_Aim of the exercise:_
Begin with the first line of the entries below. Copy each line exactly, stopping after the one that contains "## The kernel before, in words".

[Collected data]
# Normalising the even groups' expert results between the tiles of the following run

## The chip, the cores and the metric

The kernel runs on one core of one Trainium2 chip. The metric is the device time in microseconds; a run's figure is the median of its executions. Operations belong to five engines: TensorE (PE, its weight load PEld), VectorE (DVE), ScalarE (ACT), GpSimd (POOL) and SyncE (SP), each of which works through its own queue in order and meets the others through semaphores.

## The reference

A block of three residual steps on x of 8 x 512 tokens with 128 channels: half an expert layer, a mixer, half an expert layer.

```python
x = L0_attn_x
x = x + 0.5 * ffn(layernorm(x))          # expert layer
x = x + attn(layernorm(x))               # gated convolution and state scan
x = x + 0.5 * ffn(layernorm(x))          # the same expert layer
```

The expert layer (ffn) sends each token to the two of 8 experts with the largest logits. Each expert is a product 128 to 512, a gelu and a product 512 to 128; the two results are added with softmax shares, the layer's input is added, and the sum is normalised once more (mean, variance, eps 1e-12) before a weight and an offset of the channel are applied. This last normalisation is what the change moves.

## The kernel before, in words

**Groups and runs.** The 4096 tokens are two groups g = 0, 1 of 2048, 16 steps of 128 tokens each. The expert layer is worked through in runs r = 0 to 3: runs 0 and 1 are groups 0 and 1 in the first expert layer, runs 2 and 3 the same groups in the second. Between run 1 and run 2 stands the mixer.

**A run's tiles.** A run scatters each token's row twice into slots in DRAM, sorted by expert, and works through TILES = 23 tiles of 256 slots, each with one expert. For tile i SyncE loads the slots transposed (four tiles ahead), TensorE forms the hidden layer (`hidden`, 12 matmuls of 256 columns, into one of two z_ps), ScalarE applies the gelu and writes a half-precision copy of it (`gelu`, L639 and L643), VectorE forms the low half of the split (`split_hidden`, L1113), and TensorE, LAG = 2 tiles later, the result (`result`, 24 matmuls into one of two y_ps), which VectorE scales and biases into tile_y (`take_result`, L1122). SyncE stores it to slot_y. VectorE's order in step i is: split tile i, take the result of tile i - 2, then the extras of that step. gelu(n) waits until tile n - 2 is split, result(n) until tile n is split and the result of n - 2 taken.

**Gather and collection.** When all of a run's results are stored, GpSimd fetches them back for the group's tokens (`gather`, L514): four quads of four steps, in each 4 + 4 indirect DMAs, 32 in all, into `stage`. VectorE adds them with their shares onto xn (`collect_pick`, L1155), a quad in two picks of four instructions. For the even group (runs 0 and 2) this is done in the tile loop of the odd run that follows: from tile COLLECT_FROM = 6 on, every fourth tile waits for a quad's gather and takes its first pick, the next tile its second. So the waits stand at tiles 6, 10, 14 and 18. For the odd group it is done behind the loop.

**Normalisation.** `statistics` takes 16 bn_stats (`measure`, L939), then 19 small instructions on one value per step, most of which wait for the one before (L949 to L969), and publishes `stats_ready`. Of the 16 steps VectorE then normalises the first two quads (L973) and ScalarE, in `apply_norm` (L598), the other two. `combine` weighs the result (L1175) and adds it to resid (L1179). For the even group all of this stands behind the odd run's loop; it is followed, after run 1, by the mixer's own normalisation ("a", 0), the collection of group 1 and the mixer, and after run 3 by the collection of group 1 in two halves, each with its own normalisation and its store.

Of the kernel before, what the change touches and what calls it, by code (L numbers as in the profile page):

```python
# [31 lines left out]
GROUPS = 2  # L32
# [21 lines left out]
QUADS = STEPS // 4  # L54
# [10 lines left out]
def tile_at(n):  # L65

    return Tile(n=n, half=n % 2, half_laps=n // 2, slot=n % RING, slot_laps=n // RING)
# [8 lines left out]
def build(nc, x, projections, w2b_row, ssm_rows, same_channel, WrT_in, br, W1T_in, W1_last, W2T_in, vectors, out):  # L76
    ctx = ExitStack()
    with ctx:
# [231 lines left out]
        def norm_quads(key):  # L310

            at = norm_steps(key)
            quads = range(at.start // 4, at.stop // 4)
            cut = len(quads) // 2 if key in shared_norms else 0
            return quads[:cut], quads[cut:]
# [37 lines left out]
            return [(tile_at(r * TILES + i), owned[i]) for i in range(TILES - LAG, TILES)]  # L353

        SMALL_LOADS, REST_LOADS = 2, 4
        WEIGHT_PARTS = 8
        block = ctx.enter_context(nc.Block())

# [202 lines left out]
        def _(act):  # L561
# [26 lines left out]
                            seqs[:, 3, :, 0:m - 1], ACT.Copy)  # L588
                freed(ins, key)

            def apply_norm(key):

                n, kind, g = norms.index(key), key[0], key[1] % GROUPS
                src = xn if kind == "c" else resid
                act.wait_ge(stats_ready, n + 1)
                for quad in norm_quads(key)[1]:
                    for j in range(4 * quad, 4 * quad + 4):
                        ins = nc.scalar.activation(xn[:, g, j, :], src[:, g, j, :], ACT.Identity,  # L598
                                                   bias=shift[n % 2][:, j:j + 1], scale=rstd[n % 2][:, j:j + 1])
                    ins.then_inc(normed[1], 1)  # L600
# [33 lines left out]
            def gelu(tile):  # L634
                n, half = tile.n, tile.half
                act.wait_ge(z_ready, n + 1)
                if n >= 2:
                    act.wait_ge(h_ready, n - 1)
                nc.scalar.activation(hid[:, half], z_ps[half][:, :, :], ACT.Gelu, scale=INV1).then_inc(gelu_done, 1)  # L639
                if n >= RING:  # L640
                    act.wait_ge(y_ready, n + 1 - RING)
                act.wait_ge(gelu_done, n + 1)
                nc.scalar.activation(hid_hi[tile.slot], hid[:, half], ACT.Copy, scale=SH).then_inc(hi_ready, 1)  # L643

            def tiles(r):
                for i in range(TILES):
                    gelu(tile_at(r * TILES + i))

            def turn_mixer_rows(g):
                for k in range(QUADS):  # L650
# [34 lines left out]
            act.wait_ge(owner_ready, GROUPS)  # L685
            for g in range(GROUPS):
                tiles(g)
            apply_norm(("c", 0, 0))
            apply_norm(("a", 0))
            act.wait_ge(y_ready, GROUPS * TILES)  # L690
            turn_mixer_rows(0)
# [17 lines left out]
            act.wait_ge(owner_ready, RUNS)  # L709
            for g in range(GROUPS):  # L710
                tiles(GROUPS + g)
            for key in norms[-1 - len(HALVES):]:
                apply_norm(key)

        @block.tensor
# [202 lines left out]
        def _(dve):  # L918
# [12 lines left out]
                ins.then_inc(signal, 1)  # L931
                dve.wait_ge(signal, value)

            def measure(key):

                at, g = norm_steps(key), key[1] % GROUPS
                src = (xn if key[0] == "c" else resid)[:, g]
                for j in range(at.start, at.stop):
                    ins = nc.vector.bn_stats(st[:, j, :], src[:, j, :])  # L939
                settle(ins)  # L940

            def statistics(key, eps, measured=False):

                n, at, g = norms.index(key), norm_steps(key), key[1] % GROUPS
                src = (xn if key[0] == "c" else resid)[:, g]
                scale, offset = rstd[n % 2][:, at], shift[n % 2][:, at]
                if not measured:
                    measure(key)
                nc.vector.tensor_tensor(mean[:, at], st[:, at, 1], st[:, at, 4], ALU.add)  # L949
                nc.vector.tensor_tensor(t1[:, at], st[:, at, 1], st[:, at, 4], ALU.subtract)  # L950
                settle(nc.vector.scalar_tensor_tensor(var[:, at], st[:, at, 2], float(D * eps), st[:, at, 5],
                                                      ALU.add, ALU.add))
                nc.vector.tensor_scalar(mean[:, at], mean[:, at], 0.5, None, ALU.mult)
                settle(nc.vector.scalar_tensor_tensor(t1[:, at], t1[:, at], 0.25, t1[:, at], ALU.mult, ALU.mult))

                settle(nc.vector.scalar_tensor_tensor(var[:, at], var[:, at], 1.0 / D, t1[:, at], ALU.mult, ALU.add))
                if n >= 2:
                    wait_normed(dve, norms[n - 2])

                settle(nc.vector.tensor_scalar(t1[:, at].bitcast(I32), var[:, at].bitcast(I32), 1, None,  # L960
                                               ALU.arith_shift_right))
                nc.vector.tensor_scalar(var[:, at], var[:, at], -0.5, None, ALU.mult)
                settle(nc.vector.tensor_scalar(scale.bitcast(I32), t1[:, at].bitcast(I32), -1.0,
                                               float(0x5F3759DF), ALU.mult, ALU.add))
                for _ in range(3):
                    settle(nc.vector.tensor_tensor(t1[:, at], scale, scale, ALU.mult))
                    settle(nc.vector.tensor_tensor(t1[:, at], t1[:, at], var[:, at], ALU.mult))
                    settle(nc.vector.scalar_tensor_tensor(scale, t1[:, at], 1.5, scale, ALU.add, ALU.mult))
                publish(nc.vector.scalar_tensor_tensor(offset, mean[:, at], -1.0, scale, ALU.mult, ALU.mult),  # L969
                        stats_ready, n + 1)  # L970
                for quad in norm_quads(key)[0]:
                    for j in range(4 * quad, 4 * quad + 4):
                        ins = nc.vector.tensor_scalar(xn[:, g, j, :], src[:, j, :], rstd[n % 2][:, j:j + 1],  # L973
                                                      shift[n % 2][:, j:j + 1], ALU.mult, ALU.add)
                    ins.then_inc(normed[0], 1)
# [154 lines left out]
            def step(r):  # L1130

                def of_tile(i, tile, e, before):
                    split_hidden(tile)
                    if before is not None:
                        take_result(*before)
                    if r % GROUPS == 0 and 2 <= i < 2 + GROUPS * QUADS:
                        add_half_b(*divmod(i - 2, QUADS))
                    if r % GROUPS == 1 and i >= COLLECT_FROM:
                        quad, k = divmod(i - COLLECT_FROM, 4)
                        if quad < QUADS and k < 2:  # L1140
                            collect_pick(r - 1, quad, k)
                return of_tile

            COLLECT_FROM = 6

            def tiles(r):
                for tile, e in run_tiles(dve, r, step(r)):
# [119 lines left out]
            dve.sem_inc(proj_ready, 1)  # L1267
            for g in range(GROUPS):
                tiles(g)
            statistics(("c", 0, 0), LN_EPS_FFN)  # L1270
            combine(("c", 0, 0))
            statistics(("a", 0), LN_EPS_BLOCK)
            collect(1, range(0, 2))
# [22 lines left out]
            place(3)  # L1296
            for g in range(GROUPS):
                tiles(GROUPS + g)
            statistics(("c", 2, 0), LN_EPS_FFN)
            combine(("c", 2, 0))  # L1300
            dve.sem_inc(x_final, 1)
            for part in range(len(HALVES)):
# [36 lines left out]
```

_Task response:_
# Normalising the even groups' expert results between the tiles of the following run

## The chip, the cores and the metric

The kernel runs on one core of one Trainium2 chip. The metric is the device time in microseconds; a run's figure is the median of its executions. Operations belong to five engines: TensorE (PE, its weight load PEld), VectorE (DVE), ScalarE (ACT), GpSimd (POOL) and SyncE (SP), each of which works through its own queue in order and meets the others through semaphores.

## The reference

A block of three residual steps on x of 8 x 512 tokens with 128 channels: half an expert layer, a mixer, half an expert layer.

```python
x = L0_attn_x
x = x + 0.5 * ffn(layernorm(x))          # expert layer
x = x + attn(layernorm(x))               # gated convolution and state scan
x = x + 0.5 * ffn(layernorm(x))          # the same expert layer
```

The expert layer (ffn) sends each token to the two of 8 experts with the largest logits. Each expert is a product 128 to 512, a gelu and a product 512 to 128; the two results are added with softmax shares, the layer's input is added, and the sum is normalised once more (mean, variance, eps 1e-12) before a weight and an offset of the channel are applied. This last normalisation is what the change moves.

## The kernel before, in words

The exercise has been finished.